« J’ai quarante-et-un an, et pour autant que je m’en souvienne, j’ai toujours voulu faire de la musique ». Ainsi débute la dernière livraison de David Snug. Alors, projet professionnel en vue ? Pas du tout : il ne s’agit en aucun cas de devenir musicien professionnel. De toute façon, il n’a jamais pris de cours de musique et ne se sent pas l’âme d’un autodidacte. Non, David veut suivre cette passion en dilettante, histoire de préserver sa liberté. Son existence devient alors une sorte d’échec volontaire, préparé avec minutie.
Tout commence en Normandie dans les années 1990. Alors lycéen en internat à Caen, et en week-end au domicile parental de Bayeux, il tente de réunir les quelques zigues qui partagent un intérêt pour la musique. Mais encore faut-il avoir les mêmes goûts musicaux pour s’entendre un minimum : pas évident quand lui même ne jure que par Pavement et Sabadoh, quand les potentiels compagnons aiment Bob Marley, Motörhead ou... Francis Cabrel. Puis, des années fac à Rouen, entre alcool et fainéantise, à une vie parisienne pas beaucoup plus rangée avec son groupe (quand même !) Trostski nautique (mais sans tourneur, sans maison de disque, et sans camion), David Snug dépeint cette quête de marginalité. Mais pourquoi donc cette distance avec la musique, après tout ?

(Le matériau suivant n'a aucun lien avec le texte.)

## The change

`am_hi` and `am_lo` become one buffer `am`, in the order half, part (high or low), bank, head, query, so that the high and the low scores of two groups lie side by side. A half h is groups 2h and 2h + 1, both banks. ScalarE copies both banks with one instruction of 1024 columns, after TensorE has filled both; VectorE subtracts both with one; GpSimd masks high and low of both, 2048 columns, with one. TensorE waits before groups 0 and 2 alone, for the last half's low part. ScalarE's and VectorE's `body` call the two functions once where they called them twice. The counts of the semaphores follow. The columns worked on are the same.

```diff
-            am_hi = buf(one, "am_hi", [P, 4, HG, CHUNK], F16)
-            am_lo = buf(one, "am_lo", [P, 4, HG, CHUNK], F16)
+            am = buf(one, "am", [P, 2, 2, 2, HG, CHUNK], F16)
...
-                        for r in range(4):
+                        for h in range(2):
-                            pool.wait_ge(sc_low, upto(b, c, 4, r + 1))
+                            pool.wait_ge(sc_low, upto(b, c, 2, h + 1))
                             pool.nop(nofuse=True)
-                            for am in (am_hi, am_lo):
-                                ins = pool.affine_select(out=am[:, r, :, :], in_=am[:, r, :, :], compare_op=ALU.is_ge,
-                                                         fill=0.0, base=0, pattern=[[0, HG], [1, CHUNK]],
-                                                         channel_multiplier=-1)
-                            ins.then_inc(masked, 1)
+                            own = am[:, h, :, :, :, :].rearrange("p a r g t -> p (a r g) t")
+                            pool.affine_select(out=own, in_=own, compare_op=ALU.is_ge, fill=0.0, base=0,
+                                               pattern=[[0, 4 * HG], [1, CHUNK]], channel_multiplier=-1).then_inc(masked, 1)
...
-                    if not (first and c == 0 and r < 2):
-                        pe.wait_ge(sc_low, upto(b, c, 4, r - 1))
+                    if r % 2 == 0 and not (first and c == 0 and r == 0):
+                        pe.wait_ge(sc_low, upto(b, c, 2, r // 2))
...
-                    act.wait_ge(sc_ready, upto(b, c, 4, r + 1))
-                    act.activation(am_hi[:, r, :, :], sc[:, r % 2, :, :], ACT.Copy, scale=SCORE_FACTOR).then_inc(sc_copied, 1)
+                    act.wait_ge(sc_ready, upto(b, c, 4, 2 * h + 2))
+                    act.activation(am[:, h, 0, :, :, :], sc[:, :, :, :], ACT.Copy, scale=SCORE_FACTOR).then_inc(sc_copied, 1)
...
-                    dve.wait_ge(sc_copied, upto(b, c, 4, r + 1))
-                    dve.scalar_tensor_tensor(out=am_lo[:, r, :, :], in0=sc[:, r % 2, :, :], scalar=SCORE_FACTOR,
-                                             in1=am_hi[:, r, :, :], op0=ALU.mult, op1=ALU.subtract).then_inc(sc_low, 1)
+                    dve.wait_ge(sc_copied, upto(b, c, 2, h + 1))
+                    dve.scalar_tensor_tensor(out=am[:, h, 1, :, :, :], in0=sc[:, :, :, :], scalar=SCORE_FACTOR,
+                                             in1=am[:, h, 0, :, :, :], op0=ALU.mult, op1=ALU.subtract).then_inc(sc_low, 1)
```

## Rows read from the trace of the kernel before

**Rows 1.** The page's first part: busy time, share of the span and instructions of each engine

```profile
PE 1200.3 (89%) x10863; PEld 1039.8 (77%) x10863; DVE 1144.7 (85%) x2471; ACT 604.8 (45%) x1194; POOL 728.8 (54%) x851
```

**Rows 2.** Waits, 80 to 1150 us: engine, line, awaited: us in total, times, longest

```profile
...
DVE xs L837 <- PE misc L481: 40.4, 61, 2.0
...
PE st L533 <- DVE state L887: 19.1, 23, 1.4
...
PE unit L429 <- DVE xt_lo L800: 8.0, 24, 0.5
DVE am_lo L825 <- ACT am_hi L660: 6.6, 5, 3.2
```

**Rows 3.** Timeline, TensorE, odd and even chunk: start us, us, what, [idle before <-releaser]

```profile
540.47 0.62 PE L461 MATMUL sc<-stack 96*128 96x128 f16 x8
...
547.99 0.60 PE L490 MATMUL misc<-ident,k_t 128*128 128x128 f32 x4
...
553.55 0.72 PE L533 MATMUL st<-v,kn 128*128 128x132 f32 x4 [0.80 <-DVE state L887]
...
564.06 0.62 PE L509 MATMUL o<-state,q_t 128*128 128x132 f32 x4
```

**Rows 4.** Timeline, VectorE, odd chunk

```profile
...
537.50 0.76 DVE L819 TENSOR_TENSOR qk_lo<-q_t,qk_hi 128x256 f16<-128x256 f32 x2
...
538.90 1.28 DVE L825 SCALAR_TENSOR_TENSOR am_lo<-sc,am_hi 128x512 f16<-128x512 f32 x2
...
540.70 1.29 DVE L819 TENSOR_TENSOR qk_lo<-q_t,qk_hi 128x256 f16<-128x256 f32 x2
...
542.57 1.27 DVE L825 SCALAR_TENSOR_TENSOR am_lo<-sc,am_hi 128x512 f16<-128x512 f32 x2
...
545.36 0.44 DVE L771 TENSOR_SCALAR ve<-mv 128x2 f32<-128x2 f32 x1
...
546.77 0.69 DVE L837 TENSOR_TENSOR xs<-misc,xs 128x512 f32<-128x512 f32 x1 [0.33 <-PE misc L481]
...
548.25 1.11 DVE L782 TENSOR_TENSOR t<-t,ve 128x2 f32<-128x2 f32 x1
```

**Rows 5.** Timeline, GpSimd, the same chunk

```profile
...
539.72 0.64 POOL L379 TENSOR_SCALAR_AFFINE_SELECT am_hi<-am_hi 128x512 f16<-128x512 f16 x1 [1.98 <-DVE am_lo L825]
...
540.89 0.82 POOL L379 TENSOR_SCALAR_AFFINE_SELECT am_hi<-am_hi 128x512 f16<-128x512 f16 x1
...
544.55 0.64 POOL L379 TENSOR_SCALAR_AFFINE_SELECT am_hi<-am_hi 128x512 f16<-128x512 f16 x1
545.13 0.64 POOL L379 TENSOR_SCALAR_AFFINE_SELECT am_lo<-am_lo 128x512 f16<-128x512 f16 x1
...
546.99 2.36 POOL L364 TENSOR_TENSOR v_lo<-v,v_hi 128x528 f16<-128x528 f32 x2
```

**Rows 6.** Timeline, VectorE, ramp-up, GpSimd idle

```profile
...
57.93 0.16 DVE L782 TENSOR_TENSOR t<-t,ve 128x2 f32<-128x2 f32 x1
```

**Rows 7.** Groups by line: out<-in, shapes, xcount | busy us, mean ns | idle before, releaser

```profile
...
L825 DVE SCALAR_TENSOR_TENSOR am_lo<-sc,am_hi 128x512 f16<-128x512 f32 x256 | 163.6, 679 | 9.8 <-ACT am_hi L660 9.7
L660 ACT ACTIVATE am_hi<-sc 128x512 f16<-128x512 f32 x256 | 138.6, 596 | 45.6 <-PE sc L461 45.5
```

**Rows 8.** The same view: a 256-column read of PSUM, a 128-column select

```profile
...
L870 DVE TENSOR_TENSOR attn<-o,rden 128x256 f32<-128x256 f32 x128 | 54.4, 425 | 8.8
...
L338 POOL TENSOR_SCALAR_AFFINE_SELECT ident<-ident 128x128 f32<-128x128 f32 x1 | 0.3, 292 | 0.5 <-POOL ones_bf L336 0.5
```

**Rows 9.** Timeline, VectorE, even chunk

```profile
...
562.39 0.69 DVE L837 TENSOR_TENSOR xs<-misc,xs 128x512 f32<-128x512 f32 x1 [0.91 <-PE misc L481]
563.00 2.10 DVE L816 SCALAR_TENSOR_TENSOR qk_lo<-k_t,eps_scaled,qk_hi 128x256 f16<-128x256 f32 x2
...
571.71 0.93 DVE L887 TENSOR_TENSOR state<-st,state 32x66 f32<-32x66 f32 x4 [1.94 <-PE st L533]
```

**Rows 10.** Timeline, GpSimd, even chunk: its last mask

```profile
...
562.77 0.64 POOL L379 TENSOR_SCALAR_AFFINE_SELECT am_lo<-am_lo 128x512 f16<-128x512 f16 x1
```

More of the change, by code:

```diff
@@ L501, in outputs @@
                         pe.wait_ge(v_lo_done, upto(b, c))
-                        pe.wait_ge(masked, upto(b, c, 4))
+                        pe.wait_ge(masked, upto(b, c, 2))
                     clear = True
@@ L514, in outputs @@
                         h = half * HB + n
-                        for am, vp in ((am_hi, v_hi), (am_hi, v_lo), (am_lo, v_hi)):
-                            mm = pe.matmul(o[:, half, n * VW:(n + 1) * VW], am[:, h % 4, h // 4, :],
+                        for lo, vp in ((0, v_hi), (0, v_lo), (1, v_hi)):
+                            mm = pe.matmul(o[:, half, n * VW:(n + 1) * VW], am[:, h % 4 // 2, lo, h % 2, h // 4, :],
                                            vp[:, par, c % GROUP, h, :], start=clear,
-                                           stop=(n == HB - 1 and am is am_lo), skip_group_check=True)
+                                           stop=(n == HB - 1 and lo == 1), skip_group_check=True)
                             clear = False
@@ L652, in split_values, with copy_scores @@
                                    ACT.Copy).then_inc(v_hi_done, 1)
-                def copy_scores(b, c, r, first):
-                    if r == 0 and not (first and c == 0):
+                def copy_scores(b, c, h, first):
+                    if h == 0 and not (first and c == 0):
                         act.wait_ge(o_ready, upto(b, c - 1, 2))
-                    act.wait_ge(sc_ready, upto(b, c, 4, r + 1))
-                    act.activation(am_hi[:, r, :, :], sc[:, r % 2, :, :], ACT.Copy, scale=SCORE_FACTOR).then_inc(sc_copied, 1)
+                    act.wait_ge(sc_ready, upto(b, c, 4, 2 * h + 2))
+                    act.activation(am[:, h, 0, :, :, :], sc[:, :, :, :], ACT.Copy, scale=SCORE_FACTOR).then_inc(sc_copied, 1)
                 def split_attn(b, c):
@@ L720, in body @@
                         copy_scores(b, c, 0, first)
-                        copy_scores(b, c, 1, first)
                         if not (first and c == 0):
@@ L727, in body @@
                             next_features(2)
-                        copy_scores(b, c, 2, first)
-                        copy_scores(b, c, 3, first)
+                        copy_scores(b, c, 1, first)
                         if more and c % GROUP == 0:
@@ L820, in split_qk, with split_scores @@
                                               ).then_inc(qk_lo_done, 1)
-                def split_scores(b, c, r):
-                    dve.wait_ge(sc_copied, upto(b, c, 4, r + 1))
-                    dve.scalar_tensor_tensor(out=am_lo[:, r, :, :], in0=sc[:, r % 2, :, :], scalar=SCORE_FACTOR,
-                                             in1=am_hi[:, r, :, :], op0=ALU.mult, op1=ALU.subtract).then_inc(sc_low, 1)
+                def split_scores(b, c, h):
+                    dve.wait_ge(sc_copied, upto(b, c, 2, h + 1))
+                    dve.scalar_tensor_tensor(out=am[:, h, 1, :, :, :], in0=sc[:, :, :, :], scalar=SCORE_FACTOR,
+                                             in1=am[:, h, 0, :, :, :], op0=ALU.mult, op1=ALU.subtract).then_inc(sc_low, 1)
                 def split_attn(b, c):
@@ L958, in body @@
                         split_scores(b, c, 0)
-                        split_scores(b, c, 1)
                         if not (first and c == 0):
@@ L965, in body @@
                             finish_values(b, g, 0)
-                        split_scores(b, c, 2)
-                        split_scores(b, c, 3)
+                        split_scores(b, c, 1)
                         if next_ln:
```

C’est là que David Snug exerce un œil particulièrement drôle et acerbe sur un milieu qui se veut contestataire, mais truffé de normes, de conventions, et de personnages insignifiants. De ceux qui dénoncent les SMAC (scènes de musiques actuelles) parce qu’elles seraient « des salles subventionnées par le gouvernement capitaliste » alors qu’ils sont profs ; le passage évoquant les concerts, vinyles et T.Shirt à « prix libre » est particulièrement bien senti. Pour les concerts , les principe est le suivant : il faut donner 5€ car « si tu donnes moins, t’es un radin, si tu donnes plus, t’es un bourgeois ».
David Snug ne s’épargne pas, et ponctue ses aventures de réflexions mi-philosophiques mi-gratuites sur l’école, les emplois-jeunes, le RSA, les pompes à subvention, sur une tonalité qui rappelle celle employée pour La vie est trop Kurt, davantage centré sur son arrivée à Paris.